This study explores the mechanism underlying the ischemic vulnerability of the subendocardium to reduced perfusion pressure. The major findings are that 1) myocardial contractions induce lower ΔP in subendocardial compared with subepicardial vessels and 2) this transmural difference in ΔP, when coupled with vascular pressure-dependent compliance, results in a redistribution of blood flow away from the subendocardium when perfusion pressure is reduced. The results also suggest that the observed transmural differences in vascular wall thickness further enhance this flow redistribution.
Myocardial contractions result in transmural variations in PEV (Eq. 3). The results suggest that PEV induces significantly lower (more compressive) ΔP values in deeper myocardial layers (Fig. 4A). Low LVP reduces PEV mainly in the subendocardium (Eq. 3) and hence moderates the predicted ΔP transmural variation (Fig. 4B). Similarly, the transmural variation in ΔP decreases when the HR is reduced due to the associated lower time fraction of systolic compression (15). In contrast, changes in contractility levels affect PEV similarly at all vessels (Eq. 3) and consequently maintain the same level of transmural difference relative to normal conditions. A drop in perfusion pressure reduces PIV similarly in the subepicardium and subendocardium, albeit more prominently in arteries than in veins (Fig. 4D) due to the more distal longitudinal location of the latter.
Although direct experimental data are unavailable, Hoffman et al. (23) speculated that subendocardial ΔP values are lower than epicardial ΔP values due to the combined effect of external (systolic) compression, blood viscosity, and vessel compliance, a combination that results in systolic blood flow away from the subendocardium. The present analysis supports and quantifies (Fig. 4) this hypothesis based on a detailed micromechanical flow analysis. Based on lymphatic data, Fibich et al. (13) speculated that PEV is only partially (∼75%) transmitted into the coronary capillary lumen (13). This again implies lower ΔP values for the subendocardium, since PEV values are higher there than in the subepicardium (Eq. 3).
Under physiological conditions (baseline; Table 1), contraction-induced lower ΔP levels in the subendocardial vasculature (Fig. 4A) induce a higher compliance there (Fig. 1D). Hence, a perfusion pressure reduction is predicted to decrease subendocardial diameters more prominently than subepicardial diameters and to change the transmural distribution of coronary resistance and perfusion.
Accordingly, a higher vasculature compliance (obtained by a decrease in vessel in situ stretch, see methods) is predicted to increase the tendency to redistribute the flow (Fig. 5D). In addition, a higher compliance increases the subepicardial diameters more prominently than subendocardial diameters because of the lower ΔP levels in the latter, and thus Endo/Epi will decrease (Fig. 5C).

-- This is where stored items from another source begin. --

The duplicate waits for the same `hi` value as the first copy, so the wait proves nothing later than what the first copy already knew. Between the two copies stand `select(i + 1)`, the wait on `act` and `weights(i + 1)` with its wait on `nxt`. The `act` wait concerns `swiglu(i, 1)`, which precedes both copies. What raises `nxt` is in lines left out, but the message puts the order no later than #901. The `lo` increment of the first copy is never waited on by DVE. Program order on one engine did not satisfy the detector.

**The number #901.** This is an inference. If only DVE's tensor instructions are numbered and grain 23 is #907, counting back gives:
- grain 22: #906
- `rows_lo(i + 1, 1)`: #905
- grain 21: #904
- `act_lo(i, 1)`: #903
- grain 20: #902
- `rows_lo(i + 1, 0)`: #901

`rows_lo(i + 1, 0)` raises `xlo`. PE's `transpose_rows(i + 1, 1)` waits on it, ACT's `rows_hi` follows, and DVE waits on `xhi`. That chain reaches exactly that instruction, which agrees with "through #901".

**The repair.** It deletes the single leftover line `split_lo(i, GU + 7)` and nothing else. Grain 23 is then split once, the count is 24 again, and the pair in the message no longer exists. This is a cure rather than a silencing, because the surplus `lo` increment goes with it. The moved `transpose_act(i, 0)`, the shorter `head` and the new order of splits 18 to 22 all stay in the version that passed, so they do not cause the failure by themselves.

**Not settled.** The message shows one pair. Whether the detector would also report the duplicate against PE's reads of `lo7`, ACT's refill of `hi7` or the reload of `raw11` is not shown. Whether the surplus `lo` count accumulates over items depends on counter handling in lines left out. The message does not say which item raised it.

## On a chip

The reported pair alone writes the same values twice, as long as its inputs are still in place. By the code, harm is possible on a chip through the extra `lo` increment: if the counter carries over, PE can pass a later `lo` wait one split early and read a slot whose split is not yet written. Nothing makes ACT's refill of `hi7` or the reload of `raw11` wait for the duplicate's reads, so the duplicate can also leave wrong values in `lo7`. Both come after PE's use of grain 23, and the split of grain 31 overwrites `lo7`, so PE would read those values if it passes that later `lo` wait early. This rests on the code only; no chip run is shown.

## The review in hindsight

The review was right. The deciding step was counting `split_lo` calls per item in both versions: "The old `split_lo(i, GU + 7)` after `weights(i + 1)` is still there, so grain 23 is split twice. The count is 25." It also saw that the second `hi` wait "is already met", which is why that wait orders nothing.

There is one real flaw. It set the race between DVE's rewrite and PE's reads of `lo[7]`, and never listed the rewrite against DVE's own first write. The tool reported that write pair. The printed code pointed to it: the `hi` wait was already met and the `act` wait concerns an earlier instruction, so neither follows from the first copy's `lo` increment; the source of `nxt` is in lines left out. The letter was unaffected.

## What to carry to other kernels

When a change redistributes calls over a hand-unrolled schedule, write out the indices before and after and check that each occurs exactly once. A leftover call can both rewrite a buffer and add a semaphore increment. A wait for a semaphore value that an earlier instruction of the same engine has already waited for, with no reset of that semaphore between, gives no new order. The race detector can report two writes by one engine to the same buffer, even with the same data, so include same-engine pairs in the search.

A lower LVP is predicted to reduce subendocardial extravascular loading more prominently compared with subepicardial loading (Eq. 3; Fig. 4B). Under such conditions, two effects occur: 1) subendocardial diameters increase compared with normal LVP levels, and thus Endo/Epi increases (Fig. 5C); and 2) the compliance of subendocardial vasculature decreases, such that a reduced perfusion pressure affects vascular diameters more homogeneously than under normal LVP levels, i.e., the coronary flow redistribution is reduced (Fig. 5D).
Under lower HRs, the diastolic time fraction increases (15), and thus the time-averaged extravascular compression is decreased. Hence, a low HR induces effects that are qualitatively similar to those of lower LVP levels (Fig. 5, C and D).
An intriguing relation between the effects of contractility and perfusion pressure on arterial and venous transmural compliance is shown in Fig. 7: under high contractility, both arterial and venous ΔP levels decrease in magnitude (Fig. 7, A and B, respectively). In arteries, such ΔP decreases result in a vessel narrowing that is more substantial in the subendocardium than in the subepicardium (Fig. 7A). In contrast, a reduced venous pressure substantially narrows subepicardial but not subendocardial venous diameters (Fig. 7B). This is due to the convexity of the sigmoid diameter-pressure curves under venous (low) ΔP levels. Hence, the greater narrowing of subepicardial veins (compared with endocardial veins) counteracts the smaller narrowing of epicardial arteries. The predicted Endo/Epi increase under higher than baseline contractility levels (α = 280 mmHg/% shortening; Fig. 5C) is thus due to the higher influence of the venous countereffect (Fig. 7C) on total flow (compared with the effect of arteries). In contrast to higher contractility, a 20-mmHg reduction in perfusion pressure similarly affects arterial ΔP levels (Fig. 7A) but hardly affects venous ΔP levels (Fig. 7B). The total network response to a perfusion pressure reduction is thus influenced mainly by arterial diameter changes (Fig. 7C), which tend to decrease Endo/Epi (Fig. 5B). The venous countereffect is not predicted under changes of LVP or HR levels since both changes do not significantly affect subepicardial pressures, and thus the venous diameter changes are correspondingly small.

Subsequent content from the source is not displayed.